Proofs-as-model-transformations

Abstract

This paper provides an overview of how to develop model transformations that are "provably correct" with respect to a given functional specification. The approach is based in a mathematical formalism called Constructive Type Theory (CTT) and a related synthesis formal method known as proofs-as-programs. We outline how CTT can be used to provide a uniform formal foundation for representing models, metamodels and model transformations as understood within the Object Management Group's Meta-Object Facility (MOF 2.0) and Model Driven Architecture (MDA) suite of standards [6, 8]. CTT was originally developed to provide a unifying foundation for logic, data and programs. It is higher-order, in the sense that it permits representation and reasoning about programs, types of programs and types of types.
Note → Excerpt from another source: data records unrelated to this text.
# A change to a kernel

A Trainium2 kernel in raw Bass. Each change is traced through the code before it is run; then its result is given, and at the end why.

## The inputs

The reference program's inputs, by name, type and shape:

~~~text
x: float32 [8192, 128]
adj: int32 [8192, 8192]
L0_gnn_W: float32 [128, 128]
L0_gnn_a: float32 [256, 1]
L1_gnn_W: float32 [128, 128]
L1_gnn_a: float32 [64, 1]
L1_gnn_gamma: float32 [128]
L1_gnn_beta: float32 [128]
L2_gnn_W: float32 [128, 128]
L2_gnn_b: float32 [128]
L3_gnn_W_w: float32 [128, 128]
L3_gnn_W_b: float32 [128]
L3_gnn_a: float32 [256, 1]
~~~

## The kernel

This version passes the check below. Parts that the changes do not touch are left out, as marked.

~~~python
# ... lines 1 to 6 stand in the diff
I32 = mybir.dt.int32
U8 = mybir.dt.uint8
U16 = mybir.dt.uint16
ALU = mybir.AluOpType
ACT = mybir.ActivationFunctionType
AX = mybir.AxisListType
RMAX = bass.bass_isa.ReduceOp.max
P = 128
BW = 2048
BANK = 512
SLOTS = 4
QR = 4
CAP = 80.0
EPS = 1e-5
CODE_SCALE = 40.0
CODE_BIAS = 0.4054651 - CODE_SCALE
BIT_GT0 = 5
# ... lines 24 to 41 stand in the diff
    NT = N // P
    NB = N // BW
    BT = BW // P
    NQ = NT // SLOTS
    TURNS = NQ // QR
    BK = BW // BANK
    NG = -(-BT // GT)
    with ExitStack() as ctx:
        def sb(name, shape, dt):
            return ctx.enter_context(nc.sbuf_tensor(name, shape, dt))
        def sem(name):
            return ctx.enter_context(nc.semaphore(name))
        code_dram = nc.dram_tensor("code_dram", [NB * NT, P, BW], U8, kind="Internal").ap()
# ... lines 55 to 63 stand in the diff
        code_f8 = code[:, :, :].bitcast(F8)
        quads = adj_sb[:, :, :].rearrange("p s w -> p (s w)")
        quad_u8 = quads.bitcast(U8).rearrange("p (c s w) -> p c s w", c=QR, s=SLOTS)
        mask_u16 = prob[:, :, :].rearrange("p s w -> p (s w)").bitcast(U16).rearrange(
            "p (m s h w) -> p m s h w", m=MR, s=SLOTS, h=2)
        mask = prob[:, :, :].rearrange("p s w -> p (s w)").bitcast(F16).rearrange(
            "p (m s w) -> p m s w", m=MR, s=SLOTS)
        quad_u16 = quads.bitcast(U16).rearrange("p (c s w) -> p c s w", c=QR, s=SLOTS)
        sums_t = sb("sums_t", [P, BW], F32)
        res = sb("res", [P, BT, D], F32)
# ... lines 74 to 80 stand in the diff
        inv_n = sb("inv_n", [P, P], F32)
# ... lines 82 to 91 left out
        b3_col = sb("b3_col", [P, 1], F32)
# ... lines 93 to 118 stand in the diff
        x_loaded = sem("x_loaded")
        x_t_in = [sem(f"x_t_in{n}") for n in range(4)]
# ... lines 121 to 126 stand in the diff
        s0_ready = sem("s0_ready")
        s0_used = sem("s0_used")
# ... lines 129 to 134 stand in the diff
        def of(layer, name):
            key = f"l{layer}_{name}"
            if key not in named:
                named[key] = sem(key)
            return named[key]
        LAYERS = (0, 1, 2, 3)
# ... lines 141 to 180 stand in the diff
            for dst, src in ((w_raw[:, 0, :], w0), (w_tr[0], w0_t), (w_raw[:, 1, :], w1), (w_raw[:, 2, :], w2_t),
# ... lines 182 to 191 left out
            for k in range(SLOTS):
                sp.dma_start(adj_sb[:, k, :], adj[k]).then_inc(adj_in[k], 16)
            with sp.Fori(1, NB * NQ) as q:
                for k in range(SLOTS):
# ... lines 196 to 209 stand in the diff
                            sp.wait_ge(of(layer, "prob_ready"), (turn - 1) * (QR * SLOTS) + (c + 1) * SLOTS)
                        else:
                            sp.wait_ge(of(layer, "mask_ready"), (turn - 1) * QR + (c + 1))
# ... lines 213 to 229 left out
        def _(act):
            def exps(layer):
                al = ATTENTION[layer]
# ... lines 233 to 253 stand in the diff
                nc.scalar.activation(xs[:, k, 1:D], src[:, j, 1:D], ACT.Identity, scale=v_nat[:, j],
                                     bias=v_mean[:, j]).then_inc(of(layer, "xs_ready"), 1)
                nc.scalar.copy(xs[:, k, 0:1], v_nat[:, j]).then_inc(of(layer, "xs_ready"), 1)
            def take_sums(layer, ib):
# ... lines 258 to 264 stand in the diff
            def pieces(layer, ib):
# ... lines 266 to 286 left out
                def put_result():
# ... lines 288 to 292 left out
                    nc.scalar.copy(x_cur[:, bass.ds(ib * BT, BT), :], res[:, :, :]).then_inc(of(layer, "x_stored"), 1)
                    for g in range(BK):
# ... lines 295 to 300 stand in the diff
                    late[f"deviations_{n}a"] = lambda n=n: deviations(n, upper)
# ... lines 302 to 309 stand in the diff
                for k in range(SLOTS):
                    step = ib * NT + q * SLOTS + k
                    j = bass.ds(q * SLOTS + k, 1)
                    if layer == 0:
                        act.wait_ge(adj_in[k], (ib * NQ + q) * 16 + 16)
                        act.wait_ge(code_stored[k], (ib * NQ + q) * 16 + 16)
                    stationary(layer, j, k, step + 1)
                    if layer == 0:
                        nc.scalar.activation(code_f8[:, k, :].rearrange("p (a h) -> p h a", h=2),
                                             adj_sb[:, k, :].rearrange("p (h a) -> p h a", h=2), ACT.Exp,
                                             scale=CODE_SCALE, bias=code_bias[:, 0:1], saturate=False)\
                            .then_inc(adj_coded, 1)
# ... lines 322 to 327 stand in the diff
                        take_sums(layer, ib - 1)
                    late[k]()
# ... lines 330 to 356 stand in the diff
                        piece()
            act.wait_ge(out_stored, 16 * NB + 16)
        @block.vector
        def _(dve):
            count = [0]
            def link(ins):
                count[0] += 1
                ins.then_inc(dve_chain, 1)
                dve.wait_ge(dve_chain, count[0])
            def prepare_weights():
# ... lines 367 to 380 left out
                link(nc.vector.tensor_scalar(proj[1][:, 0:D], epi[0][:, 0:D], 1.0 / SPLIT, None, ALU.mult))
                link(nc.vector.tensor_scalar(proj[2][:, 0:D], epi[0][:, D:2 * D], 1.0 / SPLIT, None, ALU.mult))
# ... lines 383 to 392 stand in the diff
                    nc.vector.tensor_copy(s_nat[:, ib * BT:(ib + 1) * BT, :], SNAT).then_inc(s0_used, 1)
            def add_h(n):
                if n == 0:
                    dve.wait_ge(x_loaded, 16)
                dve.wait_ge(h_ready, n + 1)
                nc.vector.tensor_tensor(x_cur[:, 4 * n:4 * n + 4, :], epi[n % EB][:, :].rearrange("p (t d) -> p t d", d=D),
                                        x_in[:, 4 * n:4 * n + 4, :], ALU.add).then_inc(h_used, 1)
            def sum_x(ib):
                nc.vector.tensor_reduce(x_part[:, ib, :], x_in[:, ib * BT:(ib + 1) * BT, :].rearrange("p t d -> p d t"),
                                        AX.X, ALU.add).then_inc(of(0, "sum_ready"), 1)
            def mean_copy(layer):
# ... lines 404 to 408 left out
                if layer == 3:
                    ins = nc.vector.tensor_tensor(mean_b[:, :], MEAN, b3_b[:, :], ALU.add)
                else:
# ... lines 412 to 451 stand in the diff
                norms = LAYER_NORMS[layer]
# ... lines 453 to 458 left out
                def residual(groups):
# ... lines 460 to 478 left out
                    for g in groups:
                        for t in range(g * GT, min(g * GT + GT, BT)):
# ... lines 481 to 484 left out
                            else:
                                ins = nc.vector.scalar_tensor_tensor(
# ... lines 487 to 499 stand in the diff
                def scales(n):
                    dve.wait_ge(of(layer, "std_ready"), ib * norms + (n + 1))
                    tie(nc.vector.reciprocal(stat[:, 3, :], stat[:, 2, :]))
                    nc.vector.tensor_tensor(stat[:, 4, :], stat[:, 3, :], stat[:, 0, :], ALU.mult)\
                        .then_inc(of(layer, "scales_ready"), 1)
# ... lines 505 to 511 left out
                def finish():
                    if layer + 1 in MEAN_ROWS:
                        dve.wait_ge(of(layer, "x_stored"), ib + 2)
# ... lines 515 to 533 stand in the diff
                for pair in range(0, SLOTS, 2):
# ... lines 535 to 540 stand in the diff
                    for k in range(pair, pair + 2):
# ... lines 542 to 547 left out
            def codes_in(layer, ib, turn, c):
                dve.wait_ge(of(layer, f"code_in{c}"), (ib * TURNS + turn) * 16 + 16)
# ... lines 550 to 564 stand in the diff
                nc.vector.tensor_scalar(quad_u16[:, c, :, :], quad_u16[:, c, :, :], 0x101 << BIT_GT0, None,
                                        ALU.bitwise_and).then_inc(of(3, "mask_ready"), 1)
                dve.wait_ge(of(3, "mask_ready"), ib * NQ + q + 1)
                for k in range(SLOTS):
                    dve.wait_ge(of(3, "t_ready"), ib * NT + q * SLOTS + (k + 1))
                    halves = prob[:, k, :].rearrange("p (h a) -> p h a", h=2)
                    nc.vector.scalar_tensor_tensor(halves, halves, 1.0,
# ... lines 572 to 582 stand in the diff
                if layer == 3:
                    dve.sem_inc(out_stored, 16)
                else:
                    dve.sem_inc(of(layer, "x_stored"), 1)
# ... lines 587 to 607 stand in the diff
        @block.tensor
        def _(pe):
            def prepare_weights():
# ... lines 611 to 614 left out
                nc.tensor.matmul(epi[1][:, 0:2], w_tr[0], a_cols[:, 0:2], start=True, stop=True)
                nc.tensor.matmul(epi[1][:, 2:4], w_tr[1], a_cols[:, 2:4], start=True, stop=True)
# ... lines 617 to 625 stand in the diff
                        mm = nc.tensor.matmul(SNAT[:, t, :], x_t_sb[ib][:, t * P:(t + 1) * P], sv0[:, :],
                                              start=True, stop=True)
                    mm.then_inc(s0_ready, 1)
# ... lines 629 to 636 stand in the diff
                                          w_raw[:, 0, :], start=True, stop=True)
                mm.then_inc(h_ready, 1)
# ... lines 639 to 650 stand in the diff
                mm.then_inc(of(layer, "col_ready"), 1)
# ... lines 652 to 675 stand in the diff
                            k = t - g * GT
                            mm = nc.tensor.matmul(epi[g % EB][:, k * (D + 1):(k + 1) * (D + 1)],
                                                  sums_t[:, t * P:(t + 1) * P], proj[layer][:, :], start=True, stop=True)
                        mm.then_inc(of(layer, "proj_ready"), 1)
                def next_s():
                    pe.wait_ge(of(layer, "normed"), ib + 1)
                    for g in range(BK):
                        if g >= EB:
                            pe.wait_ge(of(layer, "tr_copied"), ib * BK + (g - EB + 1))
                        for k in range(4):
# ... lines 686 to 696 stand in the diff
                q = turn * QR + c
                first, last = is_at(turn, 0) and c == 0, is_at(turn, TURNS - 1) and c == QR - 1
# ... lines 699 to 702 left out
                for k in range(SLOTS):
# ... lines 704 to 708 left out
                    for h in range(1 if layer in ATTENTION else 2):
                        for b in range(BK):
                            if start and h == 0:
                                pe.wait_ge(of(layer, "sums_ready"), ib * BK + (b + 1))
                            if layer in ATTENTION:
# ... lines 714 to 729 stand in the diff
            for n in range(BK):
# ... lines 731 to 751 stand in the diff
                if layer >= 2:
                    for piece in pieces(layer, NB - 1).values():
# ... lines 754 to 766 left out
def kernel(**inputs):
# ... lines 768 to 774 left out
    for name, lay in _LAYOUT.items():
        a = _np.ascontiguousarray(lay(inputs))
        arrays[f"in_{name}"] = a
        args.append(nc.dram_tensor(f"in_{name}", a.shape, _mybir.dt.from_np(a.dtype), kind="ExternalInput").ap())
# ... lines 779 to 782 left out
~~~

We argue that this higher-order aspect affords a natural formal definition of metamodel/model/model instantiation relationships within the MOF. We develop formal notions of models, metamodels and model transformation specifications by utilizing the logic that is built into CTT. In proofs-as-programs, a functional program specification is represented as a special kind of type. A program is provably correct with respect to a given specification if it can be typed by that specification. We develop an analogous approach, defining model transformation specifications as types and provably correct transformations as inhabitants of specification types. © Springer-Verlag Berlin Heidelberg 2008.